Enormes cercos amoratados rodeaban sus ojos, la piel estaba pálida, macilenta, y amarilleaba en la frente y las mejillas. ¿Qué ocurría? Entonces, recordó. Recordó una sala con una luz potente. Recordó unas personas hablando por encima de él. Recordó que había soñado. Y recordó que por eso le temían, y porque había conocido secretos que no querían que nadie supiera. Fue recordando retazos que se dispararon en su cabeza, tan rápidos que pidió que pararan, tan potentes que le dolieron las sienes, tan vívidos que pensó que se desarrollaban delante de él.
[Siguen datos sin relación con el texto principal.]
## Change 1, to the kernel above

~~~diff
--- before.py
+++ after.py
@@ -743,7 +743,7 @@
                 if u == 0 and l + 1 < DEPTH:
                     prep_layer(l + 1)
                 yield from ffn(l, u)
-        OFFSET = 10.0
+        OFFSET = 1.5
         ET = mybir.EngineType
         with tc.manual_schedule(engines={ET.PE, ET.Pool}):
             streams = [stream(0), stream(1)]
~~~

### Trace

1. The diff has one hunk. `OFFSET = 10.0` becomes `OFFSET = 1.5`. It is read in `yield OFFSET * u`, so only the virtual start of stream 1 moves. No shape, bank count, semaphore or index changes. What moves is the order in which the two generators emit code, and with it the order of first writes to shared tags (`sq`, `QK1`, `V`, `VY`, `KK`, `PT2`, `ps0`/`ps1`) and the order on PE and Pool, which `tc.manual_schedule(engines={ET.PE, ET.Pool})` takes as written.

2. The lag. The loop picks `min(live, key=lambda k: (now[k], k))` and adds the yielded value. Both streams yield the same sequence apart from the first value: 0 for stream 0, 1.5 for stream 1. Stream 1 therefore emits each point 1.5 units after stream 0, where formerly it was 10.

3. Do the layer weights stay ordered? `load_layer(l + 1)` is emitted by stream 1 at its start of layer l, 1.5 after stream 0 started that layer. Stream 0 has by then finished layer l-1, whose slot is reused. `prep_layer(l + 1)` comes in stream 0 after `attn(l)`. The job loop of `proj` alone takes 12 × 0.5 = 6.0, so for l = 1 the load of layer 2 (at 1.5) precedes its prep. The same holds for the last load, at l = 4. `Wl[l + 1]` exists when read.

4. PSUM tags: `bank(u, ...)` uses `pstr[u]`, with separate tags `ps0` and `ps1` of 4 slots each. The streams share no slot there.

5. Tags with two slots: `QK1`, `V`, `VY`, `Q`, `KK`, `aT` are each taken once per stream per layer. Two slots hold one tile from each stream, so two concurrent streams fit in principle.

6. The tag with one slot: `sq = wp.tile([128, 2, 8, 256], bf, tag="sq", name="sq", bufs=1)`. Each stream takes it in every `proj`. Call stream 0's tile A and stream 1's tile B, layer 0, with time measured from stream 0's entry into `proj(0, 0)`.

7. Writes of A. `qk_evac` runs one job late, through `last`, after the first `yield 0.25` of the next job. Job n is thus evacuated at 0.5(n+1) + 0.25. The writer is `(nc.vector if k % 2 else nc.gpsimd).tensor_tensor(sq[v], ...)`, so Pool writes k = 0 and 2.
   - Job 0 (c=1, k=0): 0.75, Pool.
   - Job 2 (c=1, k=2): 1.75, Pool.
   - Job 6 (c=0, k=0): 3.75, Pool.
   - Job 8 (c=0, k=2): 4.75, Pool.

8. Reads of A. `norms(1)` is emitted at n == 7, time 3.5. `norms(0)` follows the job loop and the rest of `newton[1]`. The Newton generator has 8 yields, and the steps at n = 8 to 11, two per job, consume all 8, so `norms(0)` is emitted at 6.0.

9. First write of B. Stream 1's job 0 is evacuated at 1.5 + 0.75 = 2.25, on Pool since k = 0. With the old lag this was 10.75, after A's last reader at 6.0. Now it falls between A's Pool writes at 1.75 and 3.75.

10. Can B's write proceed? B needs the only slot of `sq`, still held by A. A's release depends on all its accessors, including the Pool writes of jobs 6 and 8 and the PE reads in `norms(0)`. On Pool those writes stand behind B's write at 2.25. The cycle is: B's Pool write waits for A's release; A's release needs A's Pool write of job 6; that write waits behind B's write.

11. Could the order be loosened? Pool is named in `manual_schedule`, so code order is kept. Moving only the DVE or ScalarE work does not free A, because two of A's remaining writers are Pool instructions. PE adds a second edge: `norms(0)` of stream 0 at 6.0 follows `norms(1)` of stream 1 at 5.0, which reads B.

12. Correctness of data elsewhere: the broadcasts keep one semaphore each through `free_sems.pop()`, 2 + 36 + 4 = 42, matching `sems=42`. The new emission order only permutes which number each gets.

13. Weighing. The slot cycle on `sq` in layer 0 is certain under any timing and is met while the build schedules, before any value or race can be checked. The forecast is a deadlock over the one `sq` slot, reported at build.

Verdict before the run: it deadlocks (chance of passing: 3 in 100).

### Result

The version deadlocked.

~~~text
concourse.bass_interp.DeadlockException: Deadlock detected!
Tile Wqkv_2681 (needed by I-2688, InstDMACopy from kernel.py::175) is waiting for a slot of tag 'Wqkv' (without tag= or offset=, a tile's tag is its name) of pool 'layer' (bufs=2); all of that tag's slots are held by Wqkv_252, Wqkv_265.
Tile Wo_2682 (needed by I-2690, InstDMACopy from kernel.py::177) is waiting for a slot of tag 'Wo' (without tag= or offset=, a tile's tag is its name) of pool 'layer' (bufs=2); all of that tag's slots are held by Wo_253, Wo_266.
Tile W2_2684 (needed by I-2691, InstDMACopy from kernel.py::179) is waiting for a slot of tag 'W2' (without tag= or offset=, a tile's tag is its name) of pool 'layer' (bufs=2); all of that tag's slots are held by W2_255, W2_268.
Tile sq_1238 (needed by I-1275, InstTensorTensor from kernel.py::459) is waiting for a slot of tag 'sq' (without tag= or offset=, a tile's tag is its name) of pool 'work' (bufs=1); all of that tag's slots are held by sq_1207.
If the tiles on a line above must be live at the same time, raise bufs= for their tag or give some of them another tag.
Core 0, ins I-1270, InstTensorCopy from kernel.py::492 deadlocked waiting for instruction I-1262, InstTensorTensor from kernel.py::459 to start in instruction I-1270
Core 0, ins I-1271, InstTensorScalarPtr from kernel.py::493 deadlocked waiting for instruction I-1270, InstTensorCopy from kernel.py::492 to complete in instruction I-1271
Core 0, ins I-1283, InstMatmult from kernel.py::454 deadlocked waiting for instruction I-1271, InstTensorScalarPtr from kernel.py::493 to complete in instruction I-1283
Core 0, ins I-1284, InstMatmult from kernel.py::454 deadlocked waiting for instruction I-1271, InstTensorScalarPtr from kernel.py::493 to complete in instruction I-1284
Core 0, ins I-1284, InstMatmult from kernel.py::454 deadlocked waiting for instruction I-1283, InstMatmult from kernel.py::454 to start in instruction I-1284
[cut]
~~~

Mas su mente se había puesto en marcha y nada lograría acallarla. Richard Mirkin, el soñador.
De pie, en el aseo, soñó que las personas debían experimentar aquella misma sensación, como él. Richard decidió mostrar lo que sabía al mundo.
—Mel, ejecuta el protocolo de desconexión.
—¿Desconexión? ¿Estás seguro? Si...
—Ejecútalo o lo haré yo de forma manual —advirtió.
—Ejecutando desconexión... Iniciando...
Richard se dirigió a la calle. La puerta se destrabó con un clic. Hacía un estupendo día, el cielo tenía una preciosa tonalidad azul.
—Su inteligencia de gestión domótica, se encuentra averiada o fuera de servicio. Por favor, compruebe que su programa no está dañado. Si no consigue reiniciar el asistente, un par de técnicos de Industrias Novotech se personarán en su domicilio para repararlo.
Escuchó Richard a su espalda cuando puso un pie en la calle. Debía darse prisa o le cogerían.